What you have to do.
Reproduce all the entries precisely.
*** Data supplied Section Begins ***
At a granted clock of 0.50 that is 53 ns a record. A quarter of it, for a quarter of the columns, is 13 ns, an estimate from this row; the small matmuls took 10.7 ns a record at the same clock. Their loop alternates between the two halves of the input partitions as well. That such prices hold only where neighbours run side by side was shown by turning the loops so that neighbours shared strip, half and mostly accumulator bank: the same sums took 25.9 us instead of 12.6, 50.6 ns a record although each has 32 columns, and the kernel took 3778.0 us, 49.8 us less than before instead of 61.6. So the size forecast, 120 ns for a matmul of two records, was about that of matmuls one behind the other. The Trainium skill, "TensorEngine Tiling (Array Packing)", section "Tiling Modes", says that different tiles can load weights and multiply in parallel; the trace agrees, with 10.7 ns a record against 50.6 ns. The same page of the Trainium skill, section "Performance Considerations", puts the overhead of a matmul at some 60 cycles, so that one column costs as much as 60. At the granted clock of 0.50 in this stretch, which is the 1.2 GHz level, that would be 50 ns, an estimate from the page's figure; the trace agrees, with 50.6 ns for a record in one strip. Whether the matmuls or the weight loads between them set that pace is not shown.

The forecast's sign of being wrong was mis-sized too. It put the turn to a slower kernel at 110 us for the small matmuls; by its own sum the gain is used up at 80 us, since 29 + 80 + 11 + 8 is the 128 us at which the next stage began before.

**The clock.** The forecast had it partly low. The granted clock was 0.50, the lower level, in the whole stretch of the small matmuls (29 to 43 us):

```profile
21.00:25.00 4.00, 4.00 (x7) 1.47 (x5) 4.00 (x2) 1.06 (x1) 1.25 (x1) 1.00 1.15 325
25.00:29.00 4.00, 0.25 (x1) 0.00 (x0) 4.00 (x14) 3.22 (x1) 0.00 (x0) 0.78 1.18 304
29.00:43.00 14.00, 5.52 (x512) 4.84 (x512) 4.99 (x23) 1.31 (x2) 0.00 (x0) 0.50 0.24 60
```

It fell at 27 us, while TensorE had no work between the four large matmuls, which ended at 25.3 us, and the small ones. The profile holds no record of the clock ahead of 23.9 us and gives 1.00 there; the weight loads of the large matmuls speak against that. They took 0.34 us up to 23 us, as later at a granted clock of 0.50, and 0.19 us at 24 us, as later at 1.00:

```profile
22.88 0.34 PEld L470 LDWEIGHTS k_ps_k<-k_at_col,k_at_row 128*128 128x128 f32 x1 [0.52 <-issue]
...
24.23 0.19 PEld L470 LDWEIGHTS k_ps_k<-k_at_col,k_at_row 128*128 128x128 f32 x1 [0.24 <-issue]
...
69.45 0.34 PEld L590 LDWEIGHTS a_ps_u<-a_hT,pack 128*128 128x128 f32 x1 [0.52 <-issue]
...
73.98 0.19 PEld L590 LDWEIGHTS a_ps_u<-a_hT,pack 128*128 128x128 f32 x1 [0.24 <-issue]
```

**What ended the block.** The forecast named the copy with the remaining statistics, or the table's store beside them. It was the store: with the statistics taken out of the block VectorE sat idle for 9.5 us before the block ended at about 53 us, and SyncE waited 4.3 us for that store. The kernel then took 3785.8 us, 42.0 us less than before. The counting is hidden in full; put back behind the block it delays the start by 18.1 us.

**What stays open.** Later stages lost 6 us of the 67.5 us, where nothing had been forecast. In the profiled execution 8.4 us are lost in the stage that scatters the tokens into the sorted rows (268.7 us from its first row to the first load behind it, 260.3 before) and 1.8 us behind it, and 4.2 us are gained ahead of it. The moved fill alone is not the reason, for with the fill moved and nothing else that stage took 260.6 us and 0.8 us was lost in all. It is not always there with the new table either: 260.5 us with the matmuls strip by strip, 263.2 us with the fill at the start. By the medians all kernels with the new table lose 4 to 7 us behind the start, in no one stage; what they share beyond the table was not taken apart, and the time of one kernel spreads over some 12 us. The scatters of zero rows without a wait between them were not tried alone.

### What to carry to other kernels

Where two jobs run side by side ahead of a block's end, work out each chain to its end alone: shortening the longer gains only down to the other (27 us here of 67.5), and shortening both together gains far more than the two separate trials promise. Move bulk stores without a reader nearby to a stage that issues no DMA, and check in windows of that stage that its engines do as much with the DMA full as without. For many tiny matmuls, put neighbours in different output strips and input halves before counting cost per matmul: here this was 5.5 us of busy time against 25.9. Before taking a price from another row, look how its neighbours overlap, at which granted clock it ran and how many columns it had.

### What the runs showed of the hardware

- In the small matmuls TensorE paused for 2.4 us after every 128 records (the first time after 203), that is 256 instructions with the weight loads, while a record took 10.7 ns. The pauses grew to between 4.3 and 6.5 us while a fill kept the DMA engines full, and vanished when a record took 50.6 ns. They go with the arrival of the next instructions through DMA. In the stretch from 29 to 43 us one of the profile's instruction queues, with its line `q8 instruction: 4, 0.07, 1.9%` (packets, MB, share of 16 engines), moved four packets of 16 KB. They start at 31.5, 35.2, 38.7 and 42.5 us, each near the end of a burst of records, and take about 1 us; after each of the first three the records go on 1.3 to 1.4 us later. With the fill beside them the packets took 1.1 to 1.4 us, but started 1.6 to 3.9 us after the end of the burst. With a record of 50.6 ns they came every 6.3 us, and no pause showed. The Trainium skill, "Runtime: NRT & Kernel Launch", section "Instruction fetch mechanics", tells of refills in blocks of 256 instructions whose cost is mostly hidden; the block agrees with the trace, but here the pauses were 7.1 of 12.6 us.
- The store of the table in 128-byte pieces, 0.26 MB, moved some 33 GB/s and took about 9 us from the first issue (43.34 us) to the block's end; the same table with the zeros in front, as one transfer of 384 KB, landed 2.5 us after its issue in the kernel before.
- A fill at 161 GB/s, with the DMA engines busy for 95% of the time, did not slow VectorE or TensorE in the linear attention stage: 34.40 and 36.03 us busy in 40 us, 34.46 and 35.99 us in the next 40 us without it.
*** Data supplied Section Ends ***
Completed exercise.
At a granted clock of 0.50 that is 53 ns a record. A quarter of it, for a quarter of the columns, is 13 ns, an estimate from this row; the small matmuls took 10.7 ns a record at the same clock. Their loop alternates between the two halves of the input partitions as well. That such prices hold only where neighbours run side by side was shown by turning the loops so that neighbours shared strip, half and mostly accumulator bank: the same sums took 25.9 us instead of 12.6, 50.6 ns a record although each has 32 columns, and the kernel took 3778.0 us, 49.8 us less than before instead of 61.6. So the size forecast, 120 ns for a matmul of two records, was about that of matmuls one behind the other. The Trainium skill, "TensorEngine Tiling (Array Packing)", section "Tiling Modes", says that different tiles can load weights and multiply in parallel; the trace agrees, with 10.7 ns a record against 50.6 ns. The same page of the Trainium skill, section "Performance Considerations", puts the overhead of a matmul at some 60 cycles, so that one column costs as much as 60. At the granted clock of 0.50 in this stretch, which is the 1.2 GHz level, that would be 50 ns, an estimate from the page's figure; the trace agrees, with 50.6 ns for a record in one strip. Whether the matmuls or the weight loads between them set that pace is not shown.

The forecast's sign of being wrong was mis-sized too. It put the turn to a slower kernel at 110 us for the small matmuls; by its own sum the gain is used up at 80 us, since 29 + 80 + 11 + 8 is the 128 us at which the next stage began before.

**The clock.** The forecast had it partly low. The granted clock was 0.50, the lower level, in the whole stretch of the small matmuls (29 to 43 us):

```profile
21.00:25.00 4.00, 4.00 (x7) 1.47 (x5) 4.00 (x2) 1.06 (x1) 1.25 (x1) 1.00 1.15 325
25.00:29.00 4.00, 0.25 (x1) 0.00 (x0) 4.00 (x14) 3.22 (x1) 0.00 (x0) 0.78 1.18 304
29.00:43.00 14.00, 5.52 (x512) 4.84 (x512) 4.99 (x23) 1.31 (x2) 0.00 (x0) 0.50 0.24 60
```

It fell at 27 us, while TensorE had no work between the four large matmuls, which ended at 25.3 us, and the small ones. The profile holds no record of the clock ahead of 23.9 us and gives 1.00 there; the weight loads of the large matmuls speak against that. They took 0.34 us up to 23 us, as later at a granted clock of 0.50, and 0.19 us at 24 us, as later at 1.00:

```profile
22.88 0.34 PEld L470 LDWEIGHTS k_ps_k<-k_at_col,k_at_row 128*128 128x128 f32 x1 [0.52 <-issue]
...
24.23 0.19 PEld L470 LDWEIGHTS k_ps_k<-k_at_col,k_at_row 128*128 128x128 f32 x1 [0.24 <-issue]
...
69.45 0.34 PEld L590 LDWEIGHTS a_ps_u<-a_hT,pack 128*128 128x128 f32 x1 [0.52 <-issue]
...
73.98 0.19 PEld L590 LDWEIGHTS a_ps_u<-a_hT,pack 128*128 128x128 f32 x1 [0.24 <-issue]
```

**What ended the block.** The forecast named the copy with the remaining statistics, or the table's store beside them. It was the store: with the statistics taken out of the block VectorE sat idle for 9.5 us before the block ended at about 53 us, and SyncE waited 4.3 us for that store. The kernel then took 3785.8 us, 42.0 us less than before. The counting is hidden in full; put back behind the block it delays the start by 18.1 us.

**What stays open.** Later stages lost 6 us of the 67.5 us, where nothing had been forecast. In the profiled execution 8.4 us are lost in the stage that scatters the tokens into the sorted rows (268.7 us from its first row to the first load behind it, 260.3 before) and 1.8 us behind it, and 4.2 us are gained ahead of it. The moved fill alone is not the reason, for with the fill moved and nothing else that stage took 260.6 us and 0.8 us was lost in all. It is not always there with the new table either: 260.5 us with the matmuls strip by strip, 263.2 us with the fill at the start. By the medians all kernels with the new table lose 4 to 7 us behind the start, in no one stage; what they share beyond the table was not taken apart, and the time of one kernel spreads over some 12 us. The scatters of zero rows without a wait between them were not tried alone.

### What to carry to other kernels

Where two jobs run side by side ahead of a block's end, work out each chain to its end alone: shortening the longer gains only down to the other (27 us here of 67.5), and shortening both together gains far more than the two separate trials promise. Move bulk stores without a reader nearby to a stage that issues no DMA, and check in windows of that stage that its engines do as much with the DMA full as without. For many tiny matmuls, put neighbours in different output strips and input halves before counting cost per matmul: here this was 5.5 us of busy time against 25.9. Before taking a price from another row, look how its neighbours overlap, at which granted clock it ran and how many columns it had.

### What the runs showed of the hardware

- In the small matmuls TensorE paused for 2.4 us after every 128 records (the first time after 203), that is 256 instructions with the weight loads, while a record took 10.7 ns. The pauses grew to between 4.3 and 6.5 us while a fill kept the DMA engines full, and vanished when a record took 50.6 ns. They go with the arrival of the next instructions through DMA. In the stretch from 29 to 43 us one of the profile's instruction queues, with its line `q8 instruction: 4, 0.07, 1.9%` (packets, MB, share of 16 engines), moved four packets of 16 KB. They start at 31.5, 35.2, 38.7 and 42.5 us, each near the end of a burst of records, and take about 1 us; after each of the first three the records go on 1.3 to 1.4 us later. With the fill beside them the packets took 1.1 to 1.4 us, but started 1.6 to 3.9 us after the end of the burst. With a record of 50.6 ns they came every 6.3 us, and no pause showed. The Trainium skill, "Runtime: NRT & Kernel Launch", section "Instruction fetch mechanics", tells of refills in blocks of 256 instructions whose cost is mostly hidden; the block agrees with the trace, but here the pauses were 7.1 of 12.6 us.
- The store of the table in 128-byte pieces, 0.26 MB, moved some 33 GB/s and took about 9 us from the first issue (43.34 us) to the block's end; the same table with the zeros in front, as one transfer of 384 KB, landed 2.5 us after its issue in the kernel before.
- A fill at 161 GB/s, with the DMA engines busy for 95% of the time, did not slow VectorE or TensorE in the linear attention stage: 34.40 and 36.03 us busy in 40 us, 34.46 and 35.99 us in the next 40 us without it.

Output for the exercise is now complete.